Each line of the data below that carries the word "kind" needs to be copied.

Collection entries
-- Opening Marker --

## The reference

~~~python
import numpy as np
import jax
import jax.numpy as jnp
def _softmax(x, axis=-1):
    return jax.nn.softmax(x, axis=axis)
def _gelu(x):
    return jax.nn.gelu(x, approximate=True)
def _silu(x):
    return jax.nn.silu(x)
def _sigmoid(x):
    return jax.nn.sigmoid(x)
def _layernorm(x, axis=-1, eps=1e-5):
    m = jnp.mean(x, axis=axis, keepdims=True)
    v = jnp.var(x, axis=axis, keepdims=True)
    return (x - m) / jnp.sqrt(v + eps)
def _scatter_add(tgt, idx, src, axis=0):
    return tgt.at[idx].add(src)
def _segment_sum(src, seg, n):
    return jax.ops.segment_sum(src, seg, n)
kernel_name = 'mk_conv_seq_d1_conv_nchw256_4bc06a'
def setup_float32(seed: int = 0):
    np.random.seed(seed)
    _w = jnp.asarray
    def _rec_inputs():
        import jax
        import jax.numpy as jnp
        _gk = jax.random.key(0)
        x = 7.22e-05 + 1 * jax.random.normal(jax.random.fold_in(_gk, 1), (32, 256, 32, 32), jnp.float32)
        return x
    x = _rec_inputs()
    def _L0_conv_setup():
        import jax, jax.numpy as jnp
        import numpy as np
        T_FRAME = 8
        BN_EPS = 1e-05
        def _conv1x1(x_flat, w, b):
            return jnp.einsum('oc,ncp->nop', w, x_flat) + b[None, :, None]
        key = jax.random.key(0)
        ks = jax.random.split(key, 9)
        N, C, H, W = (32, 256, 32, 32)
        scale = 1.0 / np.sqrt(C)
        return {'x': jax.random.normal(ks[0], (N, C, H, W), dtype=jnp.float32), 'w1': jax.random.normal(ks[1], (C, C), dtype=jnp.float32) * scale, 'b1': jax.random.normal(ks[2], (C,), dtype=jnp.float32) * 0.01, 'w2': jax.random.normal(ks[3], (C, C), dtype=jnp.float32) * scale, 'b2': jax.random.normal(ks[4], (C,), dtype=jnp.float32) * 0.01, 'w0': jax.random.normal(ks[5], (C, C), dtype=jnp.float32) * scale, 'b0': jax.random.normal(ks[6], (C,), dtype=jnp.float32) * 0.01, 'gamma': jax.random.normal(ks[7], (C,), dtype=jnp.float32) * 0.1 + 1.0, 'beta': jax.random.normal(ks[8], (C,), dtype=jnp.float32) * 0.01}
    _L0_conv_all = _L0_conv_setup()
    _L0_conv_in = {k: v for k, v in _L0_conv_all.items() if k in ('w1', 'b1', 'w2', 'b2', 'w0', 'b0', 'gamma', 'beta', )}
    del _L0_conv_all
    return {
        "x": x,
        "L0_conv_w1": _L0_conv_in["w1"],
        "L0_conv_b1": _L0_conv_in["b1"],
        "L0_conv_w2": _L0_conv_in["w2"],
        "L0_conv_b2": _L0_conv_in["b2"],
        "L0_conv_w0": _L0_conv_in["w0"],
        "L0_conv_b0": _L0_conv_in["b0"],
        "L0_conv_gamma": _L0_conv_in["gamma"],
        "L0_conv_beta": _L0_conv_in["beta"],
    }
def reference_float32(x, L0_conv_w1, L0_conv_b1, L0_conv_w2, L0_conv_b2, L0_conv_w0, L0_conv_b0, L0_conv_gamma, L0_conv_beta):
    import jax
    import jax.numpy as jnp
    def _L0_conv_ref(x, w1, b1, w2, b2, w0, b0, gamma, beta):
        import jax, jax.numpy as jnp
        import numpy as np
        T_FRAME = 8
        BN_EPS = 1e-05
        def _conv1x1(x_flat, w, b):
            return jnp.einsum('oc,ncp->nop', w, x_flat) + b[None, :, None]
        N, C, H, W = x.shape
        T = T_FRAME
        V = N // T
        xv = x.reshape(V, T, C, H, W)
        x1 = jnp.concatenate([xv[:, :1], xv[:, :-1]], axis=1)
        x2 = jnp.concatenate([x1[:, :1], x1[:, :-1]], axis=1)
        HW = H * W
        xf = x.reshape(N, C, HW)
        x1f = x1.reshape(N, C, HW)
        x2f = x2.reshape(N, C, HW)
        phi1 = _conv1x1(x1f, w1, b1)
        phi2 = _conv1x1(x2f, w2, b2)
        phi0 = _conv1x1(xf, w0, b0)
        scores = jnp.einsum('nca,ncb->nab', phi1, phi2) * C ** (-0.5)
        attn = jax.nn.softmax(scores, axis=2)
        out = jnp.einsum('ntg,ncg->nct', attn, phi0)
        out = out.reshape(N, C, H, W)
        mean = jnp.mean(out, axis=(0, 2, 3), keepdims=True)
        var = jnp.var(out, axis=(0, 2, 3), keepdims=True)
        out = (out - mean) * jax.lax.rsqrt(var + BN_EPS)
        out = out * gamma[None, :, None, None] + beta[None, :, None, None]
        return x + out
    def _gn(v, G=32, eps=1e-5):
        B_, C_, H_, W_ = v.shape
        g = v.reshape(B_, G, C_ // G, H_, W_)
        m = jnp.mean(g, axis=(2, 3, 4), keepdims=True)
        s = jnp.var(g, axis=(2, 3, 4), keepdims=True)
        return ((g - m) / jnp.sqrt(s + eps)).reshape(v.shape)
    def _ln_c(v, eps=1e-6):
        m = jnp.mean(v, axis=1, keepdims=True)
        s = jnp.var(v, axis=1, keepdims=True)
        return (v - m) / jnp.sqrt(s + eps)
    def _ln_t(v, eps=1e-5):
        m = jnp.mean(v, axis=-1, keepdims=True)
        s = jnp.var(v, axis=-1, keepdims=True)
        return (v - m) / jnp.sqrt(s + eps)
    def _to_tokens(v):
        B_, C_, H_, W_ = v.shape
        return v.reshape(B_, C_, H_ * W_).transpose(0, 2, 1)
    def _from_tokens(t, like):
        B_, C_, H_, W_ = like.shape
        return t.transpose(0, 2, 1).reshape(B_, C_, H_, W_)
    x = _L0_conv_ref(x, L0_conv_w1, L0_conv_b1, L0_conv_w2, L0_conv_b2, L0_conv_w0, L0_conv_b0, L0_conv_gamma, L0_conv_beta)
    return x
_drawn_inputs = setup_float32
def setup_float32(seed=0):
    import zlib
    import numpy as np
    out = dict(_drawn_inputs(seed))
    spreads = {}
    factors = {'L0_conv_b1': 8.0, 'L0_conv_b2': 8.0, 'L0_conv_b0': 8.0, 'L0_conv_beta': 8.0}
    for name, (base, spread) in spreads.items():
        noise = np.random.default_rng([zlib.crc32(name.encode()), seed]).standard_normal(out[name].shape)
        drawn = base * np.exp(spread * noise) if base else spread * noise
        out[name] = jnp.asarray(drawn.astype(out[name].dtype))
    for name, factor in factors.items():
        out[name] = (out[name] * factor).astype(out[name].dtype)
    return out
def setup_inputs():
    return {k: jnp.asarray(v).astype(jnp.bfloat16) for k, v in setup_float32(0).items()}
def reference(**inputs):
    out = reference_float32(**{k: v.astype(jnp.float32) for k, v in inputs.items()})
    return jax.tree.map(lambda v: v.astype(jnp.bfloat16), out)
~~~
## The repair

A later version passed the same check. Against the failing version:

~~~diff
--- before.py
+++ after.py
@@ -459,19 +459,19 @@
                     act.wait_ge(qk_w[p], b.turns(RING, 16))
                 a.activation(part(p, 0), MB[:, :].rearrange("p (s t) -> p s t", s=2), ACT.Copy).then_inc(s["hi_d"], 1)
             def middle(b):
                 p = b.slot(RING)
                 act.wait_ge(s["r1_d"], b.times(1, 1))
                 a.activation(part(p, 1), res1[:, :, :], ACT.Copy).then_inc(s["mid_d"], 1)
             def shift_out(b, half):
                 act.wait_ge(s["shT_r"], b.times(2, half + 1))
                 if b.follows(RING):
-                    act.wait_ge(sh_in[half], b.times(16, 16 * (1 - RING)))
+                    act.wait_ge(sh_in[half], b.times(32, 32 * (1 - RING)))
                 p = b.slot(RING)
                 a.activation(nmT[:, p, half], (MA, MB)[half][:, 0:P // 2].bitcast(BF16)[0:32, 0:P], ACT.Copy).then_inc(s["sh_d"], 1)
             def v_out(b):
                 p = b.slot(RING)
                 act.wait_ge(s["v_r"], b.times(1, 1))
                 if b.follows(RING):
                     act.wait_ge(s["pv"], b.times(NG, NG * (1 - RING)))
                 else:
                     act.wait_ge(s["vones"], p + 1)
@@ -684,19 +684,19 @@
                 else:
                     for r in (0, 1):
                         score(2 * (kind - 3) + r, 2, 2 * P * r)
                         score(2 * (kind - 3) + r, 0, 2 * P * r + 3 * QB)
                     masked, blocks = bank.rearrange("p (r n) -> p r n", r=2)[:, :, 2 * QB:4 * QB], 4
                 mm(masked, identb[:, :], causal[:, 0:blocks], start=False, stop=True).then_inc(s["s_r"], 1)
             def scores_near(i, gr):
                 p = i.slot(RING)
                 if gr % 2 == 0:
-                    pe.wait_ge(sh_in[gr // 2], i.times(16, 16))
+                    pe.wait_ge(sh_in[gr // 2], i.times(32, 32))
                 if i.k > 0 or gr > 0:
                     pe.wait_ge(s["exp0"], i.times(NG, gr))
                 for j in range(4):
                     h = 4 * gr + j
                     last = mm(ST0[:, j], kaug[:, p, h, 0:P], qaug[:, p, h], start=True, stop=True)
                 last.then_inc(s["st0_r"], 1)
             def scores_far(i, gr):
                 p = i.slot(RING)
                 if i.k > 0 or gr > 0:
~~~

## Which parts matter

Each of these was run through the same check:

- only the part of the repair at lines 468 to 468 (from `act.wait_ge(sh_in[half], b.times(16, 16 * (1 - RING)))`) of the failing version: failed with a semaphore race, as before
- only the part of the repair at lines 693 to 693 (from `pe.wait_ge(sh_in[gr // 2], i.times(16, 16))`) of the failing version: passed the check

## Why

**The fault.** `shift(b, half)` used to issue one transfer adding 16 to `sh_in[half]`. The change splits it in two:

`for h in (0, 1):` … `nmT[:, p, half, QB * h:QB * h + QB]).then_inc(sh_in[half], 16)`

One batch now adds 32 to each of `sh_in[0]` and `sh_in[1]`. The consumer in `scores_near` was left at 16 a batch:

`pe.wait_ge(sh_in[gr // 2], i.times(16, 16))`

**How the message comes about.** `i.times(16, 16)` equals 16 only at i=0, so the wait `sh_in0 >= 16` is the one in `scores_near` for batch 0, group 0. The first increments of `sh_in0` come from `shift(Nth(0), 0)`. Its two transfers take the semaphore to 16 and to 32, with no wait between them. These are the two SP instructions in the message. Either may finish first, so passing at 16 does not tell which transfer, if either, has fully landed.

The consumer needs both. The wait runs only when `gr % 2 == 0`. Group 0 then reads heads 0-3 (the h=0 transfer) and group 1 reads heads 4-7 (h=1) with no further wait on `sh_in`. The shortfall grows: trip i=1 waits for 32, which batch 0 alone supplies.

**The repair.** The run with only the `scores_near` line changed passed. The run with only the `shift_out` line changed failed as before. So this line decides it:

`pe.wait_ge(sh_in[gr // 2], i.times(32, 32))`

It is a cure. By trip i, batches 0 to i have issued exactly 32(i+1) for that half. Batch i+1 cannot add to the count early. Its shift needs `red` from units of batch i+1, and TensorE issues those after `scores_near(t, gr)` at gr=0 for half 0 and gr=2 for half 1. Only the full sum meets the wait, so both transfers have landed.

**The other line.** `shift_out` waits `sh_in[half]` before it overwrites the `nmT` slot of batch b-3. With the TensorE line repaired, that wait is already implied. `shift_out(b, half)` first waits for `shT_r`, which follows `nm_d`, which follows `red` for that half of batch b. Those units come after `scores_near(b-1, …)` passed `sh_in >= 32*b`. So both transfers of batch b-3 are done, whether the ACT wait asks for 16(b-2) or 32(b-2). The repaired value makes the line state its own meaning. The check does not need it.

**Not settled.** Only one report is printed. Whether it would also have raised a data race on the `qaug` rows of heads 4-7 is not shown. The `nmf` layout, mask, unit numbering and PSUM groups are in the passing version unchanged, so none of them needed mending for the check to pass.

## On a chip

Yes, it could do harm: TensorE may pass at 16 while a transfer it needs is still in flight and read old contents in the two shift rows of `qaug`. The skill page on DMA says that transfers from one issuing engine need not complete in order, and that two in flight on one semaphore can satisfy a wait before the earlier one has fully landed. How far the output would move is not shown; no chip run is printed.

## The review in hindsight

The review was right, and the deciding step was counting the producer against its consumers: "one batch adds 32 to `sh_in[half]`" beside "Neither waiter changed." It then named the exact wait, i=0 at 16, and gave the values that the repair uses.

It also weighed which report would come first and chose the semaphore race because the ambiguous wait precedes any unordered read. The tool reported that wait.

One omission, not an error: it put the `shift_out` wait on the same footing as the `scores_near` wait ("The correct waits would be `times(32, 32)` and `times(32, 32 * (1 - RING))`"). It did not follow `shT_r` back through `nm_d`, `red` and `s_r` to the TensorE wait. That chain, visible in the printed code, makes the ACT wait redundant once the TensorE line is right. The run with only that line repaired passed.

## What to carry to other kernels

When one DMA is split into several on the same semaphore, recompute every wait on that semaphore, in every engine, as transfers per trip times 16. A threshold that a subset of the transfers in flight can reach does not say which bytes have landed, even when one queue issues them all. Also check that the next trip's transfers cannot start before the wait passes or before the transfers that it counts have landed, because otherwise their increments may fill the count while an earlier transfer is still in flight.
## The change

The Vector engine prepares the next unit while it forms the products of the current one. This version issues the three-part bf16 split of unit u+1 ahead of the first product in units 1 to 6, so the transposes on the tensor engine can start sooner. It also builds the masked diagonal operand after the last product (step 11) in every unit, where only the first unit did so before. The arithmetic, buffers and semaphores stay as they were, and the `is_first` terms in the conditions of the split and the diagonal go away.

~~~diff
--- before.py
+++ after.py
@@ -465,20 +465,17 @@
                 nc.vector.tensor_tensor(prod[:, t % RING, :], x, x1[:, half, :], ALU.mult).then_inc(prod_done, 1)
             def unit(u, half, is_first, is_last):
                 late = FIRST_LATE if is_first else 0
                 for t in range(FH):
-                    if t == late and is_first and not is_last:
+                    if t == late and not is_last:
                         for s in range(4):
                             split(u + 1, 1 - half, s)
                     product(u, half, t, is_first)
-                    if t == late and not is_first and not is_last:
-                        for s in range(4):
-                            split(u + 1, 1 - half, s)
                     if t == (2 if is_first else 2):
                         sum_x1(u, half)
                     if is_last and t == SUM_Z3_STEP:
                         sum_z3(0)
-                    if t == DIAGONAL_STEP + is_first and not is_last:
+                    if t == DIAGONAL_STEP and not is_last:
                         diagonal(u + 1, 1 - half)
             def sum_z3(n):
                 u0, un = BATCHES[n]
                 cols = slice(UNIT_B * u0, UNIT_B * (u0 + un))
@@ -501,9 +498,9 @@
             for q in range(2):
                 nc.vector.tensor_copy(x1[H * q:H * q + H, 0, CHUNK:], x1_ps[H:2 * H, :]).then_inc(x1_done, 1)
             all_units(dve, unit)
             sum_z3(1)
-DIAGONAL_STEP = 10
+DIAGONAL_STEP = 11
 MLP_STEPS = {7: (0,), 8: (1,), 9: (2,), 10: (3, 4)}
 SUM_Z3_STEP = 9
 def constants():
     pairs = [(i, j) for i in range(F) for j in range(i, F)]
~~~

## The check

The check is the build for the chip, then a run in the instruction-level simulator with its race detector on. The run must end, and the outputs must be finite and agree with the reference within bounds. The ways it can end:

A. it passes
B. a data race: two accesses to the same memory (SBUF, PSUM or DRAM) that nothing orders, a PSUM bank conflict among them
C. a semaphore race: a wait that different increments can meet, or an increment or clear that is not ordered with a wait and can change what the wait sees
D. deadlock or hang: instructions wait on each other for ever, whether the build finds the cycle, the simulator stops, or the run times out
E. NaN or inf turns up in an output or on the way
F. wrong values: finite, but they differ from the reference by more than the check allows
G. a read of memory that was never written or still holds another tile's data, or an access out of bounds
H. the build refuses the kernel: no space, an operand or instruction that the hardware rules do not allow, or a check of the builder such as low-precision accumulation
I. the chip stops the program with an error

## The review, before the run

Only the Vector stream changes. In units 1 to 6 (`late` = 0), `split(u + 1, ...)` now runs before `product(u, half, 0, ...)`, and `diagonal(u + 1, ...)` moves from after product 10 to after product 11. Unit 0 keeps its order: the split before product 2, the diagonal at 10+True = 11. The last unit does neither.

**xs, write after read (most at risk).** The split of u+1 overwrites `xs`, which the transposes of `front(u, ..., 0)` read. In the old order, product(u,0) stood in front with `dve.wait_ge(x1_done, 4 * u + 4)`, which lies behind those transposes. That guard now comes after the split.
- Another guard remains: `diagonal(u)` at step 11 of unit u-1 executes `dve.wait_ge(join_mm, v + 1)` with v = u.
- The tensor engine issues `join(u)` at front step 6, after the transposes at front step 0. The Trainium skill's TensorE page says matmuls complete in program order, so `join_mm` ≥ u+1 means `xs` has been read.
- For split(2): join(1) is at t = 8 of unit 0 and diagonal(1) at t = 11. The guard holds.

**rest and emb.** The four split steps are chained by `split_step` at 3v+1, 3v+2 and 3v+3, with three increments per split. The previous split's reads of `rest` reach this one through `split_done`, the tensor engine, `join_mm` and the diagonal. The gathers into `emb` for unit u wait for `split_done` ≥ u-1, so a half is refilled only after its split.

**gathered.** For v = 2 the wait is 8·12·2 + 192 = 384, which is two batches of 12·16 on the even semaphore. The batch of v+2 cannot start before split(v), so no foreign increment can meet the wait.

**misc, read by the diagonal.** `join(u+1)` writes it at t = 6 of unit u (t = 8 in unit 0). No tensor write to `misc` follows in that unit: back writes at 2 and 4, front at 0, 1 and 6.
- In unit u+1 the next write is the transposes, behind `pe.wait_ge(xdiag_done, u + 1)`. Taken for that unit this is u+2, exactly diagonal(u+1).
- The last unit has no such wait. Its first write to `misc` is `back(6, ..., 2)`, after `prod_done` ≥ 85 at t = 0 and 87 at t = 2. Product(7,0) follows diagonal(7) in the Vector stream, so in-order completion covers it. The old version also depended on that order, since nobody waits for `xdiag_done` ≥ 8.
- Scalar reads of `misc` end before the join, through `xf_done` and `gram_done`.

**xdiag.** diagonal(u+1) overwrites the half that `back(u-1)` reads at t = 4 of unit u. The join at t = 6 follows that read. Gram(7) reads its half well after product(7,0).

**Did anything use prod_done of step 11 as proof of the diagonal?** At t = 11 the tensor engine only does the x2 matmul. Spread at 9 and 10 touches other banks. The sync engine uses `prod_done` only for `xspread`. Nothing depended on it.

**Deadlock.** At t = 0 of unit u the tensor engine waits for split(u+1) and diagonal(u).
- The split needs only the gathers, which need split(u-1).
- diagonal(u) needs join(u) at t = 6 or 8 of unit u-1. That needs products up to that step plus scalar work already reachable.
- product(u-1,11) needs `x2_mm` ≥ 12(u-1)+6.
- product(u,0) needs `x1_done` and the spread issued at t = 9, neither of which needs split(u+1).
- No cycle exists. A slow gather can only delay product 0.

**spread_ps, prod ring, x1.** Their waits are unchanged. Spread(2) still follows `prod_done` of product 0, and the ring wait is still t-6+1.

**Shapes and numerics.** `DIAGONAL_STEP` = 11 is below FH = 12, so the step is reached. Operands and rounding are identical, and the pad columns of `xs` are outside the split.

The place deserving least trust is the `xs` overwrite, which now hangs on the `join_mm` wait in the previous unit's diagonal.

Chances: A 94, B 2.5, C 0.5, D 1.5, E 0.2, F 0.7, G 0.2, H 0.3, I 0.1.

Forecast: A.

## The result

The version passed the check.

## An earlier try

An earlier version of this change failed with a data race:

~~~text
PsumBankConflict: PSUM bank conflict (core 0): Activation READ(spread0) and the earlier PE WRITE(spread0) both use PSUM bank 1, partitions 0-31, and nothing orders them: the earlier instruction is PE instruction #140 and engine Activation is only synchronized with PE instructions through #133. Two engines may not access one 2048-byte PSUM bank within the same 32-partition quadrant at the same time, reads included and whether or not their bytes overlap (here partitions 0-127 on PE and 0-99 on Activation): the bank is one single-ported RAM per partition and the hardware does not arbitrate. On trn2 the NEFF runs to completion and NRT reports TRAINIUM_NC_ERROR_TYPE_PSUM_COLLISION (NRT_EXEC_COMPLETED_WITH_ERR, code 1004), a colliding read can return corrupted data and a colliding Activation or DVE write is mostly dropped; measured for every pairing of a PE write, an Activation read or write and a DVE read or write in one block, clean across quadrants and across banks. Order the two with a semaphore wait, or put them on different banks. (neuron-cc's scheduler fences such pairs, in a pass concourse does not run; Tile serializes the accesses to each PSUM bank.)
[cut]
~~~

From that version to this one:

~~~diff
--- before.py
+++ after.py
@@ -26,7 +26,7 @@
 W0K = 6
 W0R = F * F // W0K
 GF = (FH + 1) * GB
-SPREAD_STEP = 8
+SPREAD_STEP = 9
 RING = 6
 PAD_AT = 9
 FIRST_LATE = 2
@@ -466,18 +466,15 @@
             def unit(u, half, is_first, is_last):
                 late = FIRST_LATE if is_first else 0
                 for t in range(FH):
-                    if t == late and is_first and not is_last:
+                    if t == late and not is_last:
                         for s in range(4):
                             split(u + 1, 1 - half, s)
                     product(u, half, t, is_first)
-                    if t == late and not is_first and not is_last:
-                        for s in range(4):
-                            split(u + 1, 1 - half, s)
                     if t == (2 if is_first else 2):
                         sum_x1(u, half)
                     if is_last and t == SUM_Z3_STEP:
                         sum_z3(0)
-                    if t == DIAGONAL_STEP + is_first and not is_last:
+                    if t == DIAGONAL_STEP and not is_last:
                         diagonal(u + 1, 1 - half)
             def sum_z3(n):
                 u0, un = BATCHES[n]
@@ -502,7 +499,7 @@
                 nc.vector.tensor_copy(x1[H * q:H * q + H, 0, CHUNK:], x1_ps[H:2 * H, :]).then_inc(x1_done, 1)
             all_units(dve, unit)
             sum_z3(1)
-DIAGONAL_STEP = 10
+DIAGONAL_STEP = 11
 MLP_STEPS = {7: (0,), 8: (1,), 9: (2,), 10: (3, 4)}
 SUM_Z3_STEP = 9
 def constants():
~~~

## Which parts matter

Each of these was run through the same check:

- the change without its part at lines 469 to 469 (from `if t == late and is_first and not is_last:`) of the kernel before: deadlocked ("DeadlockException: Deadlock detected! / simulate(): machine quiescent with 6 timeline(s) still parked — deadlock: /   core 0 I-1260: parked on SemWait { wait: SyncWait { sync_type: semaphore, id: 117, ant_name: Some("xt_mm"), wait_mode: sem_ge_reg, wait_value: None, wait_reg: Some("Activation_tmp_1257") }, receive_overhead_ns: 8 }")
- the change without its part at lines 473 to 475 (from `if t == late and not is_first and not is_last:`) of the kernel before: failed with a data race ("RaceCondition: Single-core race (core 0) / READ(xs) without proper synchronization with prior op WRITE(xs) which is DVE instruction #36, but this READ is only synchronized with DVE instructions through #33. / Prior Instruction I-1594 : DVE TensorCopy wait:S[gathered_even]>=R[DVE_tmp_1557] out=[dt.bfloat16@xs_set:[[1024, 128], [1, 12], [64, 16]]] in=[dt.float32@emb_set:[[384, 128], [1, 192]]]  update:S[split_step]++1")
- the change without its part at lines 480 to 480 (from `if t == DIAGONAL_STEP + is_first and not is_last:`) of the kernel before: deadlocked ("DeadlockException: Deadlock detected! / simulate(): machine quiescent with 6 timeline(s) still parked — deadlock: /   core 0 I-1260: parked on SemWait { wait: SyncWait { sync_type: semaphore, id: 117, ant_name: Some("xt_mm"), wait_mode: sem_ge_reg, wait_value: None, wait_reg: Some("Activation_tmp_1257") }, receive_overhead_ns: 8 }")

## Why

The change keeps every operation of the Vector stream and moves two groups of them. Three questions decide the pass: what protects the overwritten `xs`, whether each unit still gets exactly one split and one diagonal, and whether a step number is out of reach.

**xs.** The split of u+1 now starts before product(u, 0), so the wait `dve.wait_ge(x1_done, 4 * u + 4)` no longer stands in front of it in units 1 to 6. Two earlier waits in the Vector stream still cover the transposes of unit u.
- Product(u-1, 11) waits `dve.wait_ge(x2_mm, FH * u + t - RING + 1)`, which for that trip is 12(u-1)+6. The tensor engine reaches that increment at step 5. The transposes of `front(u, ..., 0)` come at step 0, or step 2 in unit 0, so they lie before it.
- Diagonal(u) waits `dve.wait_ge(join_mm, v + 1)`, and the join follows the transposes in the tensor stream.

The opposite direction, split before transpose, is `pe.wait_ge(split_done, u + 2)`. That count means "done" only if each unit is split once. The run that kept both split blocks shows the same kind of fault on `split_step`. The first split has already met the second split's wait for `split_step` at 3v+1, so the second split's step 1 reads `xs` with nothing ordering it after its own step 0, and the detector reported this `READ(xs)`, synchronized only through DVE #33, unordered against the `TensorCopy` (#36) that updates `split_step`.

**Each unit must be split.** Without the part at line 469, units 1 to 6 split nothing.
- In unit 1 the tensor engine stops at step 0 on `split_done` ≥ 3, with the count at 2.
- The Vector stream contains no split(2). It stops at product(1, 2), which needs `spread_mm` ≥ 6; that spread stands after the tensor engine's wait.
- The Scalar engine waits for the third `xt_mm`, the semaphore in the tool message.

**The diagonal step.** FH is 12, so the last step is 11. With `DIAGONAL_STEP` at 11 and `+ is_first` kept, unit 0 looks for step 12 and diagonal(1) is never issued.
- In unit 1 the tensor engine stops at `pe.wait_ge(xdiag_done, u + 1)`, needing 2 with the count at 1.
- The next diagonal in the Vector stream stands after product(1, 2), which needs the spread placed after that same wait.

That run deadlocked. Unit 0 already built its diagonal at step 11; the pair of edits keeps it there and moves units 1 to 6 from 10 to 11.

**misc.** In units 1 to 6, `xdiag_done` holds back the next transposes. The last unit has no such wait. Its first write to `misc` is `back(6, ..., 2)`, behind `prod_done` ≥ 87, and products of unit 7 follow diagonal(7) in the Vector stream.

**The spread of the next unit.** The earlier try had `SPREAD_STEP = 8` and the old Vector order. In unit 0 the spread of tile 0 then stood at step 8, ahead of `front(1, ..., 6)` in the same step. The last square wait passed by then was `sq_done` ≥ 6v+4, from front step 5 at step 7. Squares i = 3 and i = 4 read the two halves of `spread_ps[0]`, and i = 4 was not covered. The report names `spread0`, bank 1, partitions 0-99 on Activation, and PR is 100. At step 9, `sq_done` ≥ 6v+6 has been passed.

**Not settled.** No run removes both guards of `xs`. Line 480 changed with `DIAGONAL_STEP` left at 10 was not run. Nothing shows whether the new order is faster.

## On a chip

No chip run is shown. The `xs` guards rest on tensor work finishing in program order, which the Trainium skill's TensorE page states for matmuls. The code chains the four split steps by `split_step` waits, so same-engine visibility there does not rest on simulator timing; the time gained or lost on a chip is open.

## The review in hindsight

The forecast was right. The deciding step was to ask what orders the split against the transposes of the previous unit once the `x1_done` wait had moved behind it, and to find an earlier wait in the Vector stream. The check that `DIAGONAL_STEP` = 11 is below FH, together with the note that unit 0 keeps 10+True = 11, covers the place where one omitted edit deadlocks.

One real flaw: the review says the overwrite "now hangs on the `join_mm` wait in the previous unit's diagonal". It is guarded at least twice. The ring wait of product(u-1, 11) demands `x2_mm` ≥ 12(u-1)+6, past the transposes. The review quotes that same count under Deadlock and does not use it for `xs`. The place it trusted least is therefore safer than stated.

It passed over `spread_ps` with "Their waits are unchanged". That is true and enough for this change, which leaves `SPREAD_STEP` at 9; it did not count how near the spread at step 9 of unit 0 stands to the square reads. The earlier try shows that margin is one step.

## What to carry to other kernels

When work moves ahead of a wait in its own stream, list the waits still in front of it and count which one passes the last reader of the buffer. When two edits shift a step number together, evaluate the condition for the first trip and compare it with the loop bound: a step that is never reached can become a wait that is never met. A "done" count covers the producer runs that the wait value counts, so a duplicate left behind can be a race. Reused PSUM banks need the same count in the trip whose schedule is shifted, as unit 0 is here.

-- Closing Marker --

## ANSWER SPACE:
                         score(2 * (kind - 3) + r, 2, 2 * P * r)
                         score(2 * (kind - 3) + r, 0, 2 * P * r + 3 * QB)
The opposite direction, split before transpose, is `pe.wait_ge(split_done, u + 2)`. That count means "done" only if each unit is split once. The run that kept both split blocks shows the same kind of fault on `split_step`. The first split has already met the second split's wait for `split_step` at 3v+1, so the second split's step 1 reads `xs` with nothing ordering it after its own step 0, and the detector reported this `READ(xs)`, synchronized only through DVE #33, unordered against the `TensorCopy` (#36) that updates `split_step`.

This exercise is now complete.